Top of MATERIAL SHOWN

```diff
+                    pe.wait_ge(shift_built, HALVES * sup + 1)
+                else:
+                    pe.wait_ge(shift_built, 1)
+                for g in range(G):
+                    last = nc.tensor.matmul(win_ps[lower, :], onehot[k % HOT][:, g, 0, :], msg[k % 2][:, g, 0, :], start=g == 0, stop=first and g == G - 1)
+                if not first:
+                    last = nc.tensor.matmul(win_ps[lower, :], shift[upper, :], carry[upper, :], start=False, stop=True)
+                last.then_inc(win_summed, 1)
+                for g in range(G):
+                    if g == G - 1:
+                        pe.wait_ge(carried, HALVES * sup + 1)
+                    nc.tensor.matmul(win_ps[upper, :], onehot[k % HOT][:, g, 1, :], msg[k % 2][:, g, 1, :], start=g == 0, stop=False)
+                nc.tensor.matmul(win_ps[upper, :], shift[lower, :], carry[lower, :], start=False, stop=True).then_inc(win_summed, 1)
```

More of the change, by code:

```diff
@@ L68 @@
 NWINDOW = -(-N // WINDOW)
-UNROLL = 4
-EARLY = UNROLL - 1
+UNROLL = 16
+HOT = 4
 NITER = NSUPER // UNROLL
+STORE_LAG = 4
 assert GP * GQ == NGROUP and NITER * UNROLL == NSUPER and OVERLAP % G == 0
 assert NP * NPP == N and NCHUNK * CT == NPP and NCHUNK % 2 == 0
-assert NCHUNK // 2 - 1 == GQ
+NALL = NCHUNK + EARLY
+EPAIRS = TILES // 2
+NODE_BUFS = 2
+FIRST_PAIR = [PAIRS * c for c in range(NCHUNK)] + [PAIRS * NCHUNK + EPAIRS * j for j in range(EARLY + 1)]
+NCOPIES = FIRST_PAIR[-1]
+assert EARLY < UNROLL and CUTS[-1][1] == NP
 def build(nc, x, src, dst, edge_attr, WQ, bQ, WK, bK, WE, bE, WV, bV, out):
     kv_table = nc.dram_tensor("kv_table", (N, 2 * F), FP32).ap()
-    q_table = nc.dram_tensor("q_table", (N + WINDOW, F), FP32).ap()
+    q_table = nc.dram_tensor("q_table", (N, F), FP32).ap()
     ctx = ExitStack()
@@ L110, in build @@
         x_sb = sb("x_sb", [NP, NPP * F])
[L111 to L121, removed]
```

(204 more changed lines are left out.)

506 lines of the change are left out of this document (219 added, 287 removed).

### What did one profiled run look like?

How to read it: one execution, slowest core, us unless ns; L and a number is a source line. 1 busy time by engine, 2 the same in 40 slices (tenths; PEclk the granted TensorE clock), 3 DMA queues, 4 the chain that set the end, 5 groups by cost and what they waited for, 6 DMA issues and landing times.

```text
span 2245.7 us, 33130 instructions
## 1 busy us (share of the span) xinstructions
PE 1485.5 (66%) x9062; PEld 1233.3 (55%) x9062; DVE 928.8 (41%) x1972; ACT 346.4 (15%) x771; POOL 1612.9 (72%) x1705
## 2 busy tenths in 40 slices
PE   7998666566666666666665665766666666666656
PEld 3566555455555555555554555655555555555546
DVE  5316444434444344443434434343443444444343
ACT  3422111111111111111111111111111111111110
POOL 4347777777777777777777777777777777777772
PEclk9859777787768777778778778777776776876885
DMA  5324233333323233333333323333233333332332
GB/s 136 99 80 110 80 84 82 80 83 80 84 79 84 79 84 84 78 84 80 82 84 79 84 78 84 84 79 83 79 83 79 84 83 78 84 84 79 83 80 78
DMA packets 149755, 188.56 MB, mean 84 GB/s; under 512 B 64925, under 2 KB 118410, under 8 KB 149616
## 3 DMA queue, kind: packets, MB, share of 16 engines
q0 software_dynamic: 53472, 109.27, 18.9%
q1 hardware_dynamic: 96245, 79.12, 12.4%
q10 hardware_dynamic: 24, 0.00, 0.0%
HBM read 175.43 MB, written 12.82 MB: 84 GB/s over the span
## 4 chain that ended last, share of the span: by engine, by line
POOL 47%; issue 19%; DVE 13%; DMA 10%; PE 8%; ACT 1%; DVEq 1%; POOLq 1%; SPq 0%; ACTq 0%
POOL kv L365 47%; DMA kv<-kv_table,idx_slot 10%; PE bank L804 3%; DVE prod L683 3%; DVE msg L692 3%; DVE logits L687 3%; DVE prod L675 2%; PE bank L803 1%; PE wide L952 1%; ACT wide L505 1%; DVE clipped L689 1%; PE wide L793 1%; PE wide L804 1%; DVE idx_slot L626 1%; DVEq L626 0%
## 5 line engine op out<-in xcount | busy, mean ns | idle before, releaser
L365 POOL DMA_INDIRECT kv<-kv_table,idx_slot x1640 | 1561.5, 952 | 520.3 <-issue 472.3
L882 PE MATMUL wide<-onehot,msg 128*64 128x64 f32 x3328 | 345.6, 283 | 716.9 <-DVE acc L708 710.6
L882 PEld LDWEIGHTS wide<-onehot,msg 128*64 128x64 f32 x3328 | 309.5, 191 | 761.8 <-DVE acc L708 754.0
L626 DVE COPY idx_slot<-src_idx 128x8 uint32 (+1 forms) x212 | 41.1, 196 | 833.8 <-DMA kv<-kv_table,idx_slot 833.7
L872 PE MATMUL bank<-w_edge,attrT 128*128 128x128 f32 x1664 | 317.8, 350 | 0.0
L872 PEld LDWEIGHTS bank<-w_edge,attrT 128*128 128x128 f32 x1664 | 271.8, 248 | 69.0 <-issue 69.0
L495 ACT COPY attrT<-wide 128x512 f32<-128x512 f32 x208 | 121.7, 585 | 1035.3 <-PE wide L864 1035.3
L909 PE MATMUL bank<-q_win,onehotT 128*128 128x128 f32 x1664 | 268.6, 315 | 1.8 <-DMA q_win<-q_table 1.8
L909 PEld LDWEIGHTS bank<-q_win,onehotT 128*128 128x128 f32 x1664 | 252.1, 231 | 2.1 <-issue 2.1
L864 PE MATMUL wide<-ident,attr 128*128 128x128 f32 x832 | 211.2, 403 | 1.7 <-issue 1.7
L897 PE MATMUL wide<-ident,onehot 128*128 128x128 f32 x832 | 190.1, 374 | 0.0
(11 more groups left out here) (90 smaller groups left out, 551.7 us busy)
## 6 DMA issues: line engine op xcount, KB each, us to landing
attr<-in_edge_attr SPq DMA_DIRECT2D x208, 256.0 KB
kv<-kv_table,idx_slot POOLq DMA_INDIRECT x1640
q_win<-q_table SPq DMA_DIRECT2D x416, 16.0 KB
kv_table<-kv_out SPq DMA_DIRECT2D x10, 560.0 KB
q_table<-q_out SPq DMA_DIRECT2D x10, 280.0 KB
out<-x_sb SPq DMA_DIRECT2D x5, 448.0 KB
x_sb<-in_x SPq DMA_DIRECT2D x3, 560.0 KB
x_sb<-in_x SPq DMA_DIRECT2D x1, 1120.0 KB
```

Bottom of MATERIAL SHOWN

The entries shown above should be copied out word for word.

* RESPONSE AREA:
```diff
+                    pe.wait_ge(shift_built, HALVES * sup + 1)
+                else:
+                    pe.wait_ge(shift_built, 1)
+                for g in range(G):
+                    last = nc.tensor.matmul(win_ps[lower, :], onehot[k % HOT][:, g, 0, :], msg[k % 2][:, g, 0, :], start=g == 0, stop=first and g == G - 1)
+                if not first:
+                    last = nc.tensor.matmul(win_ps[lower, :], shift[upper, :], carry[upper, :], start=False, stop=True)
+                last.then_inc(win_summed, 1)
+                for g in range(G):
+                    if g == G - 1:
+                        pe.wait_ge(carried, HALVES * sup + 1)
+                    nc.tensor.matmul(win_ps[upper, :], onehot[k % HOT][:, g, 1, :], msg[k % 2][:, g, 1, :], start=g == 0, stop=False)
+                nc.tensor.matmul(win_ps[upper, :], shift[lower, :], carry[lower, :], start=False, stop=True).then_inc(win_summed, 1)
```

More of the change, by code:

```diff
@@ L68 @@
 NWINDOW = -(-N // WINDOW)
-UNROLL = 4
-EARLY = UNROLL - 1
+UNROLL = 16
+HOT = 4
 NITER = NSUPER // UNROLL
+STORE_LAG = 4
 assert GP * GQ == NGROUP and NITER * UNROLL == NSUPER and OVERLAP % G == 0
 assert NP * NPP == N and NCHUNK * CT == NPP and NCHUNK % 2 == 0
-assert NCHUNK // 2 - 1 == GQ
+NALL = NCHUNK + EARLY
+EPAIRS = TILES // 2
+NODE_BUFS = 2
+FIRST_PAIR = [PAIRS * c for c in range(NCHUNK)] + [PAIRS * NCHUNK + EPAIRS * j for j in range(EARLY + 1)]
+NCOPIES = FIRST_PAIR[-1]
+assert EARLY < UNROLL and CUTS[-1][1] == NP
 def build(nc, x, src, dst, edge_attr, WQ, bQ, WK, bK, WE, bE, WV, bV, out):
     kv_table = nc.dram_tensor("kv_table", (N, 2 * F), FP32).ap()
-    q_table = nc.dram_tensor("q_table", (N + WINDOW, F), FP32).ap()
+    q_table = nc.dram_tensor("q_table", (N, F), FP32).ap()
     ctx = ExitStack()
@@ L110, in build @@
         x_sb = sb("x_sb", [NP, NPP * F])
[L111 to L121, removed]
```

(204 more changed lines are left out.)

506 lines of the change are left out of this document (219 added, 287 removed).

### What did one profiled run look like?

How to read it: one execution, slowest core, us unless ns; L and a number is a source line. 1 busy time by engine, 2 the same in 40 slices (tenths; PEclk the granted TensorE clock), 3 DMA queues, 4 the chain that set the end, 5 groups by cost and what they waited for, 6 DMA issues and landing times.

```text
span 2245.7 us, 33130 instructions
## 1 busy us (share of the span) xinstructions
PE 1485.5 (66%) x9062; PEld 1233.3 (55%) x9062; DVE 928.8 (41%) x1972; ACT 346.4 (15%) x771; POOL 1612.9 (72%) x1705
## 2 busy tenths in 40 slices
PE   7998666566666666666665665766666666666656
PEld 3566555455555555555554555655555555555546
DVE  5316444434444344443434434343443444444343
ACT  3422111111111111111111111111111111111110
POOL 4347777777777777777777777777777777777772
PEclk9859777787768777778778778777776776876885
DMA  5324233333323233333333323333233333332332
GB/s 136 99 80 110 80 84 82 80 83 80 84 79 84 79 84 84 78 84 80 82 84 79 84 78 84 84 79 83 79 83 79 84 83 78 84 84 79 83 80 78
DMA packets 149755, 188.56 MB, mean 84 GB/s; under 512 B 64925, under 2 KB 118410, under 8 KB 149616
## 3 DMA queue, kind: packets, MB, share of 16 engines
q0 software_dynamic: 53472, 109.27, 18.9%
q1 hardware_dynamic: 96245, 79.12, 12.4%
q10 hardware_dynamic: 24, 0.00, 0.0%
HBM read 175.43 MB, written 12.82 MB: 84 GB/s over the span
## 4 chain that ended last, share of the span: by engine, by line
POOL 47%; issue 19%; DVE 13%; DMA 10%; PE 8%; ACT 1%; DVEq 1%; POOLq 1%; SPq 0%; ACTq 0%
POOL kv L365 47%; DMA kv<-kv_table,idx_slot 10%; PE bank L804 3%; DVE prod L683 3%; DVE msg L692 3%; DVE logits L687 3%; DVE prod L675 2%; PE bank L803 1%; PE wide L952 1%; ACT wide L505 1%; DVE clipped L689 1%; PE wide L793 1%; PE wide L804 1%; DVE idx_slot L626 1%; DVEq L626 0%
## 5 line engine op out<-in xcount | busy, mean ns | idle before, releaser
L365 POOL DMA_INDIRECT kv<-kv_table,idx_slot x1640 | 1561.5, 952 | 520.3 <-issue 472.3
L882 PE MATMUL wide<-onehot,msg 128*64 128x64 f32 x3328 | 345.6, 283 | 716.9 <-DVE acc L708 710.6
L882 PEld LDWEIGHTS wide<-onehot,msg 128*64 128x64 f32 x3328 | 309.5, 191 | 761.8 <-DVE acc L708 754.0
L626 DVE COPY idx_slot<-src_idx 128x8 uint32 (+1 forms) x212 | 41.1, 196 | 833.8 <-DMA kv<-kv_table,idx_slot 833.7
L872 PE MATMUL bank<-w_edge,attrT 128*128 128x128 f32 x1664 | 317.8, 350 | 0.0
L872 PEld LDWEIGHTS bank<-w_edge,attrT 128*128 128x128 f32 x1664 | 271.8, 248 | 69.0 <-issue 69.0
L495 ACT COPY attrT<-wide 128x512 f32<-128x512 f32 x208 | 121.7, 585 | 1035.3 <-PE wide L864 1035.3
L909 PE MATMUL bank<-q_win,onehotT 128*128 128x128 f32 x1664 | 268.6, 315 | 1.8 <-DMA q_win<-q_table 1.8
L909 PEld LDWEIGHTS bank<-q_win,onehotT 128*128 128x128 f32 x1664 | 252.1, 231 | 2.1 <-issue 2.1
L864 PE MATMUL wide<-ident,attr 128*128 128x128 f32 x832 | 211.2, 403 | 1.7 <-issue 1.7
L897 PE MATMUL wide<-ident,onehot 128*128 128x128 f32 x832 | 190.1, 374 | 0.0
(11 more groups left out here) (90 smaller groups left out, 551.7 us busy)
## 6 DMA issues: line engine op xcount, KB each, us to landing
attr<-in_edge_attr SPq DMA_DIRECT2D x208, 256.0 KB
kv<-kv_table,idx_slot POOLq DMA_INDIRECT x1640
q_win<-q_table SPq DMA_DIRECT2D x416, 16.0 KB
kv_table<-kv_out SPq DMA_DIRECT2D x10, 560.0 KB
q_table<-q_out SPq DMA_DIRECT2D x10, 280.0 KB
out<-x_sb SPq DMA_DIRECT2D x5, 448.0 KB
x_sb<-in_x SPq DMA_DIRECT2D x3, 560.0 KB
x_sb<-in_x SPq DMA_DIRECT2D x1, 1120.0 KB
```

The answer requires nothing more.